Use as many helper functions as you need. Give them good names and mark them as helper functions by starting the name with an underscore.

The cleaned data should contain the following variables:

  • Clean versions of all variables that make up the BPI. They have an ordered categorical dtype with the values “not true” < “sometimes true” < “often true”. The variables have the name indicated in the bpi_variable_info file. Missings are coded as pandas missings (NA or NaN) instead of negative numbers. The dataset contains surprises such as variables that take values you did not expect or category labels that are similar but not identical across variables. Try to find good solutions for each of them.

  • Scores for each subscale of the behavioral problems index (bpi) that are calculated by averaging the items of that subscale. Before averaging, you need to convert the categorical variables to numbers. For this, the answers ‘sometimes true’ and ‘often true’, are counted as 1; ‘not true’ is counted as 0. Use the names “antisocial”, “anxiety”, “headstrong”, “hyperactive”, “dependence” and “peer”.

Set the same index as for the chs_data.

Don’t forget to write docstrings for all functions. A one-liner is enough for helper functions

Task 6#

You continue to work in clean_nlsy_data.py

Implement the function clean_and_reshape_nlsy_data. This function takes the entire raw nlsy dataset and variable info as DataFrames. It calls clean_year_data to create a list of cleaned yearly datasets and concatenates them into one DataFrame in long format.
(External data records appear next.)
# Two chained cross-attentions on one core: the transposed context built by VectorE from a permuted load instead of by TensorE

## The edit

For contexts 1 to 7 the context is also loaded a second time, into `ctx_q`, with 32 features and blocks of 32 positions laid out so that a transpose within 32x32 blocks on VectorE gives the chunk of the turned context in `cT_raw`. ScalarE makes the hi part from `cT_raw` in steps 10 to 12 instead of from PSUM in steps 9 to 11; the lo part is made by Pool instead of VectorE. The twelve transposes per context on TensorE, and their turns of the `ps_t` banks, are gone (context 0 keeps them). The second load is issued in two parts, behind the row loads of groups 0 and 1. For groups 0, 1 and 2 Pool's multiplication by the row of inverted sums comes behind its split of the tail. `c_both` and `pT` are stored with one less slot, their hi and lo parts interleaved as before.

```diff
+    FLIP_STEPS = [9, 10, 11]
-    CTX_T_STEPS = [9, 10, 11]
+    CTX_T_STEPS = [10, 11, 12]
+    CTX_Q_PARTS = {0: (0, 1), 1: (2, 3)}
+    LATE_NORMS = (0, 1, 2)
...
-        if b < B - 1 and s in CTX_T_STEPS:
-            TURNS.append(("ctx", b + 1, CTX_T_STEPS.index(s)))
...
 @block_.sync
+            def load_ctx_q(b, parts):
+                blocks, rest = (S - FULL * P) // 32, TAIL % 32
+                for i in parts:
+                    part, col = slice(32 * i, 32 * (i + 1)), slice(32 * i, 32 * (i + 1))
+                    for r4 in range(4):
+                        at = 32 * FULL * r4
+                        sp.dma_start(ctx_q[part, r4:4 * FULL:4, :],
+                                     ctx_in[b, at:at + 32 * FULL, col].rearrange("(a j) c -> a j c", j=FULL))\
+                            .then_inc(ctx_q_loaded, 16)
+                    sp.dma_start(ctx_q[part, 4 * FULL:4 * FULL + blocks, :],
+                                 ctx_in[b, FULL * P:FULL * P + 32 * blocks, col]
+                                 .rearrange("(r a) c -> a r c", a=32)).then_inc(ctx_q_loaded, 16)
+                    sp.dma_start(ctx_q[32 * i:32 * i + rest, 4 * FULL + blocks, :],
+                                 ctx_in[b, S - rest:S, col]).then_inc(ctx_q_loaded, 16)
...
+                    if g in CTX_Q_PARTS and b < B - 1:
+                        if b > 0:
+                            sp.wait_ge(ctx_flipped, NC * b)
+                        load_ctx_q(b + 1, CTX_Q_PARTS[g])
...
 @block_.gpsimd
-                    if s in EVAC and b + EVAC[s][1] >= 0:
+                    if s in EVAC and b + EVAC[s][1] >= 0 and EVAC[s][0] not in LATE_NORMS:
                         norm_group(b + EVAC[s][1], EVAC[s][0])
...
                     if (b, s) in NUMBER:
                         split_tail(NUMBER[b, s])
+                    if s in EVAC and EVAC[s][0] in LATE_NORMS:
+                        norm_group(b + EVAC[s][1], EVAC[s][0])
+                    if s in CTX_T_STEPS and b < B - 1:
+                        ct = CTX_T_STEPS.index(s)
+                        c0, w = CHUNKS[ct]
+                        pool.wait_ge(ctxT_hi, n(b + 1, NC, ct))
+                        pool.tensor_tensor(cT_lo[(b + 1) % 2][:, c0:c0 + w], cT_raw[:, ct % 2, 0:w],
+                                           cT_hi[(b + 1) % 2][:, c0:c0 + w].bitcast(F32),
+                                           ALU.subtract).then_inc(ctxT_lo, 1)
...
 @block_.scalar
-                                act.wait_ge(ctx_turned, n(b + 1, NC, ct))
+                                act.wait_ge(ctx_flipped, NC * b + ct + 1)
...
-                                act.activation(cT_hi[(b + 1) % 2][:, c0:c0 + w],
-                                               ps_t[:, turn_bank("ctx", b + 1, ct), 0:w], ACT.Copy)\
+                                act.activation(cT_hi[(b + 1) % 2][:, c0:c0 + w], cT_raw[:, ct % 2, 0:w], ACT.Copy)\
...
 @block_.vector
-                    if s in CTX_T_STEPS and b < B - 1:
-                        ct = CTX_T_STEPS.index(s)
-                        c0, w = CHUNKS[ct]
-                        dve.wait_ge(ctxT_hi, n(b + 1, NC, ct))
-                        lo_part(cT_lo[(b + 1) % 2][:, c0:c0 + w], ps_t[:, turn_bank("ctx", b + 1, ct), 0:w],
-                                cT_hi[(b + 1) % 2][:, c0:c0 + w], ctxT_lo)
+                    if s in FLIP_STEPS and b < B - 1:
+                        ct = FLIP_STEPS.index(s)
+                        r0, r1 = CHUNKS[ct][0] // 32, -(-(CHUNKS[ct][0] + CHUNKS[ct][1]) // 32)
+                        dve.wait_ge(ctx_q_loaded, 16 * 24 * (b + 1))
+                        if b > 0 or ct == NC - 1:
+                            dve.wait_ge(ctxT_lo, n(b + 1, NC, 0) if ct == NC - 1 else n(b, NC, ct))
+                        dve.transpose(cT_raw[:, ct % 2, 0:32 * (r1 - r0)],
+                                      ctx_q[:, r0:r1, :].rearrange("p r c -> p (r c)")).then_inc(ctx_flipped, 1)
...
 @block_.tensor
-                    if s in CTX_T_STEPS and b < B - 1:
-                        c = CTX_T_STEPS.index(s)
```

Only keep the data for even years between 1986 and 2010.

As before, add data loading and function calls in the if __name__ == '__main__ condition.

Task 7#

For this task you will work in merge.py.

Merge the clean chs data with the clean nlsy data. Only keep observations that are present in the chs data. Before you merge, check that there are no overlaps in column names between the two datasets.

Restrict the merged data sets to the age groups 5 to 13 (both inclusive)

Use an if __name__ == '__main__' condition for all function calls.

Task 8#

For this task you will work in plot.py

You will plot your scores against the ones in the chs data – for each score and age.

Make a grid of regression plots for each score that show how your score relates to the corresponding score in the chs data. Each grid contains 5 subplots, one for each age group.

Note: Making such grids is really easy in plotly. Search for the word facet in the documentation of px.scatter

The names of their score relate to your names as follows:

{
    "antisocial": "bpiA",
    "anxiety": "bpiB",
    "headstrong": "bpiC",
    "hyperactive": "bpiD",
    "peer": "bpiE",
}

The dependence scale has no counterpart in the chs data. If you did everything correctly you should see a perfectly negative correlation for some variables and a strong but not perfectly negative correlation for other variables.

Save the plots under suitable file names in the bld folder. .png is the preferred format. If you are on Windows and have trouble to export static plotly plots (even with the workaround) you can switch to .html instead.

Use an if __name__ == '__main__' condition for all function calls.